DBRS Confirms Energy Split Corp. II Preferred Shares at Pfd-2 (low)
Split Shares & FundsDBRS has today confirmed the rating of Pfd-2 (low) with a Stable trend to the ROC Preferred Shares (the Preferred Shares) issued by Energy Split Corp. II (the Company).
On October 23, 2007, at a special shareholders meeting, the termination date of both the Preferred Shares and the Capital Yield Shares (the Capital Shares) was extended three years to December 16, 2010 (the Redemption Date). On December 17, 2007, the Company called approximately 22% of the outstanding Preferred Shares for redemption on a pro rata basis. Following the redemptions and a subdivision of the remaining Preferred Shares, the split share structure provided downside protection of 55% to the Preferred Shares (after expenses).

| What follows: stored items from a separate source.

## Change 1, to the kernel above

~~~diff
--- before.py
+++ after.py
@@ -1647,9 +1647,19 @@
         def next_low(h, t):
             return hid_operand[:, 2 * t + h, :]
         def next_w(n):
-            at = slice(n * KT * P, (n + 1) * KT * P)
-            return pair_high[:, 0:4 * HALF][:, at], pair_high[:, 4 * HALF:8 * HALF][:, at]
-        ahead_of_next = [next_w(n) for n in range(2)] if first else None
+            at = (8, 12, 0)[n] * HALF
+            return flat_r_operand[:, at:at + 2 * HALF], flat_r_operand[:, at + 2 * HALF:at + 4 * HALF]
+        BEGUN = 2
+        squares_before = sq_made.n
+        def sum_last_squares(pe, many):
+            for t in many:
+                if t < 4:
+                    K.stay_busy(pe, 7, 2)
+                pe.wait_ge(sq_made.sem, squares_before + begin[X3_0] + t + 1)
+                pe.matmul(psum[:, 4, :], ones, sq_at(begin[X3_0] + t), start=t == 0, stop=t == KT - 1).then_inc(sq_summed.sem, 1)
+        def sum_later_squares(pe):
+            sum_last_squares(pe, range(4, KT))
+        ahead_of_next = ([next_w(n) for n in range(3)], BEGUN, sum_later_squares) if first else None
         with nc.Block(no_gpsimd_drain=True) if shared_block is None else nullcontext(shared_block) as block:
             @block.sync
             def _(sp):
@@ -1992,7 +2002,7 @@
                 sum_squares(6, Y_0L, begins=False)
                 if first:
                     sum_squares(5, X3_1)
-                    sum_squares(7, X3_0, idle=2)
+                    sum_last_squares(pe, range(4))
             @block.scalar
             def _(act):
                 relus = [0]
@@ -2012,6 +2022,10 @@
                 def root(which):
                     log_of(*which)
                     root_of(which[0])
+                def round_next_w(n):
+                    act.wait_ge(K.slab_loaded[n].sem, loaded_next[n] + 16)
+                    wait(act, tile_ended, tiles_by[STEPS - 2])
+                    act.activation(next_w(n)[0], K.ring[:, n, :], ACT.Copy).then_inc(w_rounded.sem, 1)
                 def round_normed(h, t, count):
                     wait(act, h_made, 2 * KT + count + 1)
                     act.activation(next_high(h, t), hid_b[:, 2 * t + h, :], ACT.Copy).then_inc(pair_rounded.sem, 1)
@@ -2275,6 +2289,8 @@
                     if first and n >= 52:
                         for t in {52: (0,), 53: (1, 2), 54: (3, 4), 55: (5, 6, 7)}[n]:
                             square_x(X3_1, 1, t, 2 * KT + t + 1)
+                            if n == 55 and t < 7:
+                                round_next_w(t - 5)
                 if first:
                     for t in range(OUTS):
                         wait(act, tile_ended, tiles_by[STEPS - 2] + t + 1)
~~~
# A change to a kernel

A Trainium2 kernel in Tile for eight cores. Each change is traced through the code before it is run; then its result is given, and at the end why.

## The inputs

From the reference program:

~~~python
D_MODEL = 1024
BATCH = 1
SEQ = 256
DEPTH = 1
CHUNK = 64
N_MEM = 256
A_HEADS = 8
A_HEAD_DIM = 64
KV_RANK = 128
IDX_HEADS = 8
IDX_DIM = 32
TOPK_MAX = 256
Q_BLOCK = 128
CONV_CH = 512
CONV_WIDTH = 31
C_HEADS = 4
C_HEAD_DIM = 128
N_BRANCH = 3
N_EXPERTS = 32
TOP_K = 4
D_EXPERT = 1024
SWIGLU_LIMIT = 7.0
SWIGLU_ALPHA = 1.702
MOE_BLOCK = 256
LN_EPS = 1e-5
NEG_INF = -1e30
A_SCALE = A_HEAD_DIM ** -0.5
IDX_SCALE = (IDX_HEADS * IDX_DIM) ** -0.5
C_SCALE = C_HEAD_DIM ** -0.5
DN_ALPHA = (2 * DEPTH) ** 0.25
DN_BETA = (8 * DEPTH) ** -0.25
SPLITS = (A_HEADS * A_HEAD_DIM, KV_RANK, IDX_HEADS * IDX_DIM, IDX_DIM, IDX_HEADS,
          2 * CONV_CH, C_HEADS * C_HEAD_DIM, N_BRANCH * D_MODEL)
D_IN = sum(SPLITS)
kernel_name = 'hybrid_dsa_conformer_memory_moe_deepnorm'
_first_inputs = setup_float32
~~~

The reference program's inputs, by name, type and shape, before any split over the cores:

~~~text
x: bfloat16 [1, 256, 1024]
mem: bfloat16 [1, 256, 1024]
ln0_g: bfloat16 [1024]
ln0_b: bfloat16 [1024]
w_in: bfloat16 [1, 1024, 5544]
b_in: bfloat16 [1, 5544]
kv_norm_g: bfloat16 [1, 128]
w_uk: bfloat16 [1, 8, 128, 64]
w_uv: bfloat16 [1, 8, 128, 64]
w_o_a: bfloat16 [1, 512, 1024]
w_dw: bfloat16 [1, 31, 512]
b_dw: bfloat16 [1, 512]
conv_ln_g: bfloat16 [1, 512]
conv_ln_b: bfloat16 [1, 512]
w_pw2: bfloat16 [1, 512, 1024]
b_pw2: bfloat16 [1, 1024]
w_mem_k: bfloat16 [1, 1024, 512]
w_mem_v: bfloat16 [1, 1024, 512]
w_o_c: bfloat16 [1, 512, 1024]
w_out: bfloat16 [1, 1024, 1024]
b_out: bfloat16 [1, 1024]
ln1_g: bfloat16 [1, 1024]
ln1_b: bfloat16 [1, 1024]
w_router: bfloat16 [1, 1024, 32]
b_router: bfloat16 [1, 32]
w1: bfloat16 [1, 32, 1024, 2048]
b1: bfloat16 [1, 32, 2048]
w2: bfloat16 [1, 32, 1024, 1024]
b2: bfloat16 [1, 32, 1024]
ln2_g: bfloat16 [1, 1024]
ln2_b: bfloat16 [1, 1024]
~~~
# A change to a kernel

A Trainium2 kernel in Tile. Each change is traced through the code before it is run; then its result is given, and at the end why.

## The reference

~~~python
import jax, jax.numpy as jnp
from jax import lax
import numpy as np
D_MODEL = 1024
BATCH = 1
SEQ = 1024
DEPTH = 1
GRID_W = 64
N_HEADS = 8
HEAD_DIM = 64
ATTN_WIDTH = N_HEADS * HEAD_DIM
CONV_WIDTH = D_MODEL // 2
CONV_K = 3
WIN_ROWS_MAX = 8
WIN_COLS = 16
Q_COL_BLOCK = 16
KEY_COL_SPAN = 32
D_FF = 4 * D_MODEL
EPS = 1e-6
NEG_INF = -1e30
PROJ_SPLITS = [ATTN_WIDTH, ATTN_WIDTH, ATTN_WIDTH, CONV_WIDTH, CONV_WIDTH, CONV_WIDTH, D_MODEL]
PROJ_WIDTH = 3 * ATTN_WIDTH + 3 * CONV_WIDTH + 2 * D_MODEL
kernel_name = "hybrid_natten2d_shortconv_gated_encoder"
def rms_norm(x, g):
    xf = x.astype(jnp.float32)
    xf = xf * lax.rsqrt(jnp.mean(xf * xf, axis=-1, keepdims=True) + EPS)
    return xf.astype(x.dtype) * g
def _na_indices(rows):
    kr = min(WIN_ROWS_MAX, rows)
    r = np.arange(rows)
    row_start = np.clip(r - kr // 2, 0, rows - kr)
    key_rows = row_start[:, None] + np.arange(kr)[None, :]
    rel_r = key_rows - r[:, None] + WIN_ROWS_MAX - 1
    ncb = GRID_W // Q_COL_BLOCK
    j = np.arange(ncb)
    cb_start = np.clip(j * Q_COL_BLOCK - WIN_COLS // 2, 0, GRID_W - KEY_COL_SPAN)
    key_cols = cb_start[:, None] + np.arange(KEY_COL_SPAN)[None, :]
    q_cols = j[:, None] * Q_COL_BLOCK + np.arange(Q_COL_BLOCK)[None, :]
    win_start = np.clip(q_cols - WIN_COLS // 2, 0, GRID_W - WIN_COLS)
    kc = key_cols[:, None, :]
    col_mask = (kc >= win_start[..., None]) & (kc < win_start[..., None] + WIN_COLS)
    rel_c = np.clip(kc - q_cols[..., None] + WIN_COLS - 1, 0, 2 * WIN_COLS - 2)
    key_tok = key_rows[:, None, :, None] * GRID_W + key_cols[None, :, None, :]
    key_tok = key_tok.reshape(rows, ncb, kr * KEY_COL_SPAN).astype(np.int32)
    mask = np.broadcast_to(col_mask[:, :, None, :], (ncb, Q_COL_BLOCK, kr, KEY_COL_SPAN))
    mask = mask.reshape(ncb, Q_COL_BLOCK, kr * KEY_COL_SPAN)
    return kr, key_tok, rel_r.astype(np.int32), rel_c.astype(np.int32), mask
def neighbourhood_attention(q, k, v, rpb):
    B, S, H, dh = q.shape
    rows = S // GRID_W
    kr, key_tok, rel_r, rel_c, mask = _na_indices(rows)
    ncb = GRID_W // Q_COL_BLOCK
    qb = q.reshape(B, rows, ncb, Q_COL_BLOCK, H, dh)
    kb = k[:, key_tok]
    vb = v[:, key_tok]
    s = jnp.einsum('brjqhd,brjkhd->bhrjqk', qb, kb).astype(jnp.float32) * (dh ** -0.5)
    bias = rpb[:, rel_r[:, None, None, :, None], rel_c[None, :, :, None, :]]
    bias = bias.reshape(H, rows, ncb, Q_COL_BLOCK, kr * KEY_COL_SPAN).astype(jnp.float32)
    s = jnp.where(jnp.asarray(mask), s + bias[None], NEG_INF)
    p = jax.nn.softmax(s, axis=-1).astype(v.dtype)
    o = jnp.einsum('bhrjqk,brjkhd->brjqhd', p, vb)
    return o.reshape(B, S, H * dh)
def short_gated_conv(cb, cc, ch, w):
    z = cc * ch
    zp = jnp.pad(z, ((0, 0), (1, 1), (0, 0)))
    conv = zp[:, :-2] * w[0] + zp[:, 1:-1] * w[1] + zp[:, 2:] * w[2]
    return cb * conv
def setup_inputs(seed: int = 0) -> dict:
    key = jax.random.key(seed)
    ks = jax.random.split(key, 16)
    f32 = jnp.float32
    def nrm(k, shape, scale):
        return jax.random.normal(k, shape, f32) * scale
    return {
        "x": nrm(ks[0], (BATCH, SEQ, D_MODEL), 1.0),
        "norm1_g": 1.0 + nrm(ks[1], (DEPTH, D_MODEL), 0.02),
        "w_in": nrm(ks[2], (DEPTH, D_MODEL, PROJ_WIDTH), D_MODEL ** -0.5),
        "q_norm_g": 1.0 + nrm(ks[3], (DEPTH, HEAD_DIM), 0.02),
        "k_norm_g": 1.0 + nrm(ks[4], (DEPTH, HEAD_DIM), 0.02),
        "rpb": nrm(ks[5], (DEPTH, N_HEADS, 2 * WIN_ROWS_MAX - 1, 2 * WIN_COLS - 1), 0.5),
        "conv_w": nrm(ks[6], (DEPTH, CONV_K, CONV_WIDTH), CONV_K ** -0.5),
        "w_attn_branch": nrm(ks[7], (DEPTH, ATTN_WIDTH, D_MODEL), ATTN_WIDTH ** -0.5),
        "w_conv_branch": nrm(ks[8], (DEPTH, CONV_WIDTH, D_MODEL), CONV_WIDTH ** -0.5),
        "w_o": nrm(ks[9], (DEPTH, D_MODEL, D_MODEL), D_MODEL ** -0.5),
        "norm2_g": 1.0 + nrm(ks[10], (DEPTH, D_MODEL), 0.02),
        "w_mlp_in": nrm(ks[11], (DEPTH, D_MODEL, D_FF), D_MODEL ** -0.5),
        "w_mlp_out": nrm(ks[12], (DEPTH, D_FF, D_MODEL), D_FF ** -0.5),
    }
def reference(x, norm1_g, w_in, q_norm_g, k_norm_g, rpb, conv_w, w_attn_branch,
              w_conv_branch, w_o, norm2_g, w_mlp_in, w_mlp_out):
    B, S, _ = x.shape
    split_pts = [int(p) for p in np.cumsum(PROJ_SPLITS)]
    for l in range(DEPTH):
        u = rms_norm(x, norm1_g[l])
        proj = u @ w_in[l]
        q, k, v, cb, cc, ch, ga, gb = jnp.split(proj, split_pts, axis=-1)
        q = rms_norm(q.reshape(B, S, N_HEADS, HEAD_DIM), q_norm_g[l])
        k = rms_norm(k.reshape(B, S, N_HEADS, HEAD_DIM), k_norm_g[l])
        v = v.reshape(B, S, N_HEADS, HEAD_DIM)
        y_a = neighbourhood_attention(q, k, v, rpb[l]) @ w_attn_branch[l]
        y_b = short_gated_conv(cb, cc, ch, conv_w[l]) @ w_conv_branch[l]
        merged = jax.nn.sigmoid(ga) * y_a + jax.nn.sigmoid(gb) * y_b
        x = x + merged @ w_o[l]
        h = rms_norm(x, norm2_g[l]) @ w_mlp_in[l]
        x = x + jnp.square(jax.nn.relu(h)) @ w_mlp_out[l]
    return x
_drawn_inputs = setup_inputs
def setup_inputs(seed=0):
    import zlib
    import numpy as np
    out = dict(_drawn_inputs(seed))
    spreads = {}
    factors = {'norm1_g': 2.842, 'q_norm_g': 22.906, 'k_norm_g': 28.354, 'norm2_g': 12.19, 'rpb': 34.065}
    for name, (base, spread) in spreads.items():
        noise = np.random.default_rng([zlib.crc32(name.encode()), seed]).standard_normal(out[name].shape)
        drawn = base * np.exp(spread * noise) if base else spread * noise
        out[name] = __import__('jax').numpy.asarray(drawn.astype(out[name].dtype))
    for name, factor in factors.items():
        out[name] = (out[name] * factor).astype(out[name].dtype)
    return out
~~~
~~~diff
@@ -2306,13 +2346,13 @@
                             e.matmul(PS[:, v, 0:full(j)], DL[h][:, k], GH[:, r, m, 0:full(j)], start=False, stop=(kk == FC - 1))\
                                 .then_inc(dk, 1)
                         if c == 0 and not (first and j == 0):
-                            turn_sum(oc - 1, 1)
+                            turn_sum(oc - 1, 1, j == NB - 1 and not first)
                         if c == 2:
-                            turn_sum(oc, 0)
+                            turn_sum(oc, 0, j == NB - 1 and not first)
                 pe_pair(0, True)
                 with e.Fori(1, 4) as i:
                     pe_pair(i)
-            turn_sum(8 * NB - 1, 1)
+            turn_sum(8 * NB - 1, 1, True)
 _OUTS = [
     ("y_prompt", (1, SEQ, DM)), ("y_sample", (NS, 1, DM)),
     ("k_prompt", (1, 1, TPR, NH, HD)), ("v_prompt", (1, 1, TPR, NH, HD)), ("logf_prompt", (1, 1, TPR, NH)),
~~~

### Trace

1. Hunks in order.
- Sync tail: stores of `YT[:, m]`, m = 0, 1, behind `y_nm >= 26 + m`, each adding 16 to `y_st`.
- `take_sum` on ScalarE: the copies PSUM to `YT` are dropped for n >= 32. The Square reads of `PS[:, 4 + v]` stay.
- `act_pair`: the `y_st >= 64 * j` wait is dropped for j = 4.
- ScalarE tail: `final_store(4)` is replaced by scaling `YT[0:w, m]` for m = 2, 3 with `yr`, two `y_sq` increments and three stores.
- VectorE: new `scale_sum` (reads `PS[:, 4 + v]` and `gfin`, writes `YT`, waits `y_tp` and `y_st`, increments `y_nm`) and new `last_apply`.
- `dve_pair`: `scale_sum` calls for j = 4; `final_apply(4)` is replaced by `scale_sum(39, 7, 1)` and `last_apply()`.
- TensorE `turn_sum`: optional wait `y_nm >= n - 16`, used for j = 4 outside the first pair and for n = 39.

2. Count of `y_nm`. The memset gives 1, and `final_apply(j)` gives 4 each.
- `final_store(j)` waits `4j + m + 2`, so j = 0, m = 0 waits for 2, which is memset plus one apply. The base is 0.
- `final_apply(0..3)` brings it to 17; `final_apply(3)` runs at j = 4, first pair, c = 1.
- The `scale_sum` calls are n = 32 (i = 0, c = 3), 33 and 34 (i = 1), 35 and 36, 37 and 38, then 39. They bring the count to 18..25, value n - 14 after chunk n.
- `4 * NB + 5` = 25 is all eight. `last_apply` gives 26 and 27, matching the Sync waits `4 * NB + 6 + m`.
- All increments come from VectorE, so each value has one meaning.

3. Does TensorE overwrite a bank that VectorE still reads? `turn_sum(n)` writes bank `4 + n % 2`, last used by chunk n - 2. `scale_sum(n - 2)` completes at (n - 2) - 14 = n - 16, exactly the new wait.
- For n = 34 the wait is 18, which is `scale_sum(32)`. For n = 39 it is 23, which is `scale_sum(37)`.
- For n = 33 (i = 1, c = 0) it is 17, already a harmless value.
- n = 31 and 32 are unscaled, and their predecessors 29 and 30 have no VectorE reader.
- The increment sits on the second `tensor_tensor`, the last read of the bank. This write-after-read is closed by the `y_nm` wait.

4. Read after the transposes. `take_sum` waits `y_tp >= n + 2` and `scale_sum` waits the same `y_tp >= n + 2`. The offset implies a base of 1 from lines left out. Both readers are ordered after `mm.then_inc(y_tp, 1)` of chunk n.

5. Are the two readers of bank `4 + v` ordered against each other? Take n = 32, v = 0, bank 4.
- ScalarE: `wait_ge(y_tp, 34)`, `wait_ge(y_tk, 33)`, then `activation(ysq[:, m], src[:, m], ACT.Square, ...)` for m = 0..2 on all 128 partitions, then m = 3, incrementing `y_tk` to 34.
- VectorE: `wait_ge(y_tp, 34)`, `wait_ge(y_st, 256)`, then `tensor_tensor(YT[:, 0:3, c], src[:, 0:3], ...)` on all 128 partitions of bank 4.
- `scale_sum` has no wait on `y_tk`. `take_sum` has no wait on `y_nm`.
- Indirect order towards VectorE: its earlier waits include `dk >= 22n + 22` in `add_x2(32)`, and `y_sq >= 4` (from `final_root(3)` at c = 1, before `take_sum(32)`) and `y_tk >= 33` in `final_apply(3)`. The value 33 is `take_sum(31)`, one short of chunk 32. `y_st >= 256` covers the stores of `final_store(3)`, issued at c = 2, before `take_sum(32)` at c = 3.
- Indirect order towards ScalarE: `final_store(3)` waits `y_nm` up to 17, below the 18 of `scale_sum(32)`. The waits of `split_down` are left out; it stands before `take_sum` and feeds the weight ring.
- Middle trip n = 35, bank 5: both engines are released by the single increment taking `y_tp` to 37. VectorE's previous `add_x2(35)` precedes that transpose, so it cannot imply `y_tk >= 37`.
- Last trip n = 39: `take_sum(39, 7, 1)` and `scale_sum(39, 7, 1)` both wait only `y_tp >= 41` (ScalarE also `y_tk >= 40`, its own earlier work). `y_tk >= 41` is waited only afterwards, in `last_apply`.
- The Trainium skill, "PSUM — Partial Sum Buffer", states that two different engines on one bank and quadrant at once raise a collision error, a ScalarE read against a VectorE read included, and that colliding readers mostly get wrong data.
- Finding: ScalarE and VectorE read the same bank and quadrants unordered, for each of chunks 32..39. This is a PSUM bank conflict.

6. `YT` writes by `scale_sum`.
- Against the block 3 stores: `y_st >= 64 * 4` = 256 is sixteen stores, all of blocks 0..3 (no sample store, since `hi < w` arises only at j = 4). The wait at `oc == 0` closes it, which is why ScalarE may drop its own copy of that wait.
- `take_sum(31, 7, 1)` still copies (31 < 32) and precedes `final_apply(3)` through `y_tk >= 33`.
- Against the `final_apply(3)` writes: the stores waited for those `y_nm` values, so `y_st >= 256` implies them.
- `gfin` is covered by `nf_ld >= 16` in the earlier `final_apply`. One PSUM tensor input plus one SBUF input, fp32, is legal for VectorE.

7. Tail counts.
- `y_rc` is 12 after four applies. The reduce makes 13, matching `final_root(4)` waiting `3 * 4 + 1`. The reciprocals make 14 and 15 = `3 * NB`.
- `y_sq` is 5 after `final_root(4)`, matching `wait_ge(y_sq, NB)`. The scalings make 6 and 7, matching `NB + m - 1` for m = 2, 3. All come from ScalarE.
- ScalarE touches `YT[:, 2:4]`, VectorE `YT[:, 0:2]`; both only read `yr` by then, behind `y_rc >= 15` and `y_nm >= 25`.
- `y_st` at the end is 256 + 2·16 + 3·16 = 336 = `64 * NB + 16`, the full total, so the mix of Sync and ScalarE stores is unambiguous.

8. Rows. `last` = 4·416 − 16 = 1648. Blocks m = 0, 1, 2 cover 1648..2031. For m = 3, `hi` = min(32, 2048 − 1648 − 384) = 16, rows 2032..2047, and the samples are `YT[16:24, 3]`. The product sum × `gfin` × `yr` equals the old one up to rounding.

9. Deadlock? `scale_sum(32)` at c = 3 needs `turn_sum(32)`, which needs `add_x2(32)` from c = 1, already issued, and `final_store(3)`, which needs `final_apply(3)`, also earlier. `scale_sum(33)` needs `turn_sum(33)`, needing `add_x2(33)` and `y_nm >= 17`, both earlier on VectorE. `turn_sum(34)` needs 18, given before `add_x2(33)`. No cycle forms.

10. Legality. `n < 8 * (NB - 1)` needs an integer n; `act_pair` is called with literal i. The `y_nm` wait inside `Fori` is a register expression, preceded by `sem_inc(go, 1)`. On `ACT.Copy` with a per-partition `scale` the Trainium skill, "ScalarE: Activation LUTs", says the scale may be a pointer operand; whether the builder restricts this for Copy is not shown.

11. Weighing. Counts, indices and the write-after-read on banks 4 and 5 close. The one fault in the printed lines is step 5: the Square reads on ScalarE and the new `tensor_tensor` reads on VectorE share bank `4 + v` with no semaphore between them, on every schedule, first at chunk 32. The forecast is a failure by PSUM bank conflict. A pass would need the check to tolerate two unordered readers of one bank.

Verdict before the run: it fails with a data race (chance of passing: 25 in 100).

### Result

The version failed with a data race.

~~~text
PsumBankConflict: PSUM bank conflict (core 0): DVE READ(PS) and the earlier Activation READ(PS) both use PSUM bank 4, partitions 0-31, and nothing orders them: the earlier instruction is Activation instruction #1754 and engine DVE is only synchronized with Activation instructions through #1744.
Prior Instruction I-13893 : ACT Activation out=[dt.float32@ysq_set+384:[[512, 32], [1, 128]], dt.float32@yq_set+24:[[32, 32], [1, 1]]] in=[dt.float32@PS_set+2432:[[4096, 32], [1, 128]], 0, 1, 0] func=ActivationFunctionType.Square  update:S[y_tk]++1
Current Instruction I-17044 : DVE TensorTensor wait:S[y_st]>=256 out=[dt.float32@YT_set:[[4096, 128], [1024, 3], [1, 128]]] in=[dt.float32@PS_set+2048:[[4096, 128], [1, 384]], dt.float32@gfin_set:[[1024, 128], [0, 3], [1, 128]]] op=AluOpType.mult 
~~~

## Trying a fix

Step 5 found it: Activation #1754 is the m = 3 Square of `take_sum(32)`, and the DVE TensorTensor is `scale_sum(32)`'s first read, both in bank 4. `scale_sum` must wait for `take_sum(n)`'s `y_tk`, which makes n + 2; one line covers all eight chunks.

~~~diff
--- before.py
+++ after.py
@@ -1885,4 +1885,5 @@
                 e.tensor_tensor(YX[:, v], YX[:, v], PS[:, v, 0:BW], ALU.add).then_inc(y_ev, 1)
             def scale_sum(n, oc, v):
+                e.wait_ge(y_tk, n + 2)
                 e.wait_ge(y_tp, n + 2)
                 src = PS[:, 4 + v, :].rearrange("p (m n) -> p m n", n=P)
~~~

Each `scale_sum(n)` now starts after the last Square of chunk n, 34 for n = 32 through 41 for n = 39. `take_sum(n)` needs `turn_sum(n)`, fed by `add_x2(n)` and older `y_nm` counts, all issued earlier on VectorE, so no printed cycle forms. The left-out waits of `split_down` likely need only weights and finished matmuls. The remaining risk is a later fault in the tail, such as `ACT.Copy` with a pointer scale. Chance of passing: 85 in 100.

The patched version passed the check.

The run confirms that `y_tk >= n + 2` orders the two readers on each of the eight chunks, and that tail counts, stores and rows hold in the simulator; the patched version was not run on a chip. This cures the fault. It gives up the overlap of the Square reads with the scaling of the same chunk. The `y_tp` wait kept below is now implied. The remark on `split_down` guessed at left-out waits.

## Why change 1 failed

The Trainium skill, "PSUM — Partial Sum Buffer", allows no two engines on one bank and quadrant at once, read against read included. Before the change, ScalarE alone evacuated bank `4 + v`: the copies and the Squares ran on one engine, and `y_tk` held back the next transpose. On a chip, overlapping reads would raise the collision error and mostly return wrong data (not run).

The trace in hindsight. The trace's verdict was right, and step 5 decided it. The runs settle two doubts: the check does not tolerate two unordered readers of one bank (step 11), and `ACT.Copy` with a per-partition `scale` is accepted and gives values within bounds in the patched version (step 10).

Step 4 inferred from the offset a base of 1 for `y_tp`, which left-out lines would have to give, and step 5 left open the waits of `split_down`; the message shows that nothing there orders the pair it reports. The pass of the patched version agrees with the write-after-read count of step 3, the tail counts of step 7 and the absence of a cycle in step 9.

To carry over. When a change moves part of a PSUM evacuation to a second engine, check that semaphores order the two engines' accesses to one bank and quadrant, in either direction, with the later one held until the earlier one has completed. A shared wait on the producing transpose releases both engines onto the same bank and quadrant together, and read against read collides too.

The investors of the Preferred Shares and Capital Shares gain exposure to a portfolio of Canadian oil and gas income trusts (the Royalty Trust Portfolio) through a forward purchase and sale agreement (the Forward Agreement) with the Bank of Nova Scotia (the Counterparty). On the Redemption Date, the Counterparty will pay the Company the economic return provided by the Royalty Trust Portfolio, which will be held by an underlying fund. In return, a portfolio of common shares of Canadian public companies acquired from proceeds of the initial offering was pledged to the Counterparty. The Forward Agreement is structured to provide tax-efficient distributions to the Company’s Shareholders based on the performance of the Royalty Trust Portfolio.
The holders of the Preferred Shares now receive a fixed cumulative preferential tax-efficient quarterly distribution equal to an annual yield of 5.00%, increasing from 4.25% per annum prior to the reorganization. The distributions are made by quarterly unwinds of the Forward Agreement which consist of return of capital distributions and capital gains dividends. At the time of reorganization, the weighted-average yield from the Royalty Trust Portfolio was about 13.4%, which provides adequate coverage to the Preferred Share distributions.
On the Redemption Date, the Preferred Shareholders will be repaid the face value of their shares, and the remaining funds will be distributed to the Capital Shareholders.
The main constraints to the Pfd-2 (low) rating are the following:
- Income trusts typically distribute a mix of income and capital, which can grind down the NAV of the portfolio over time.
- The high correlation of the Royalty Trust Portfolio to the price of oil and natural gas
- Regulatory risk as it relates to the federal government’s proposed taxation policy on income trusts
Note:
All figures are in Canadian dollars unless otherwise noted.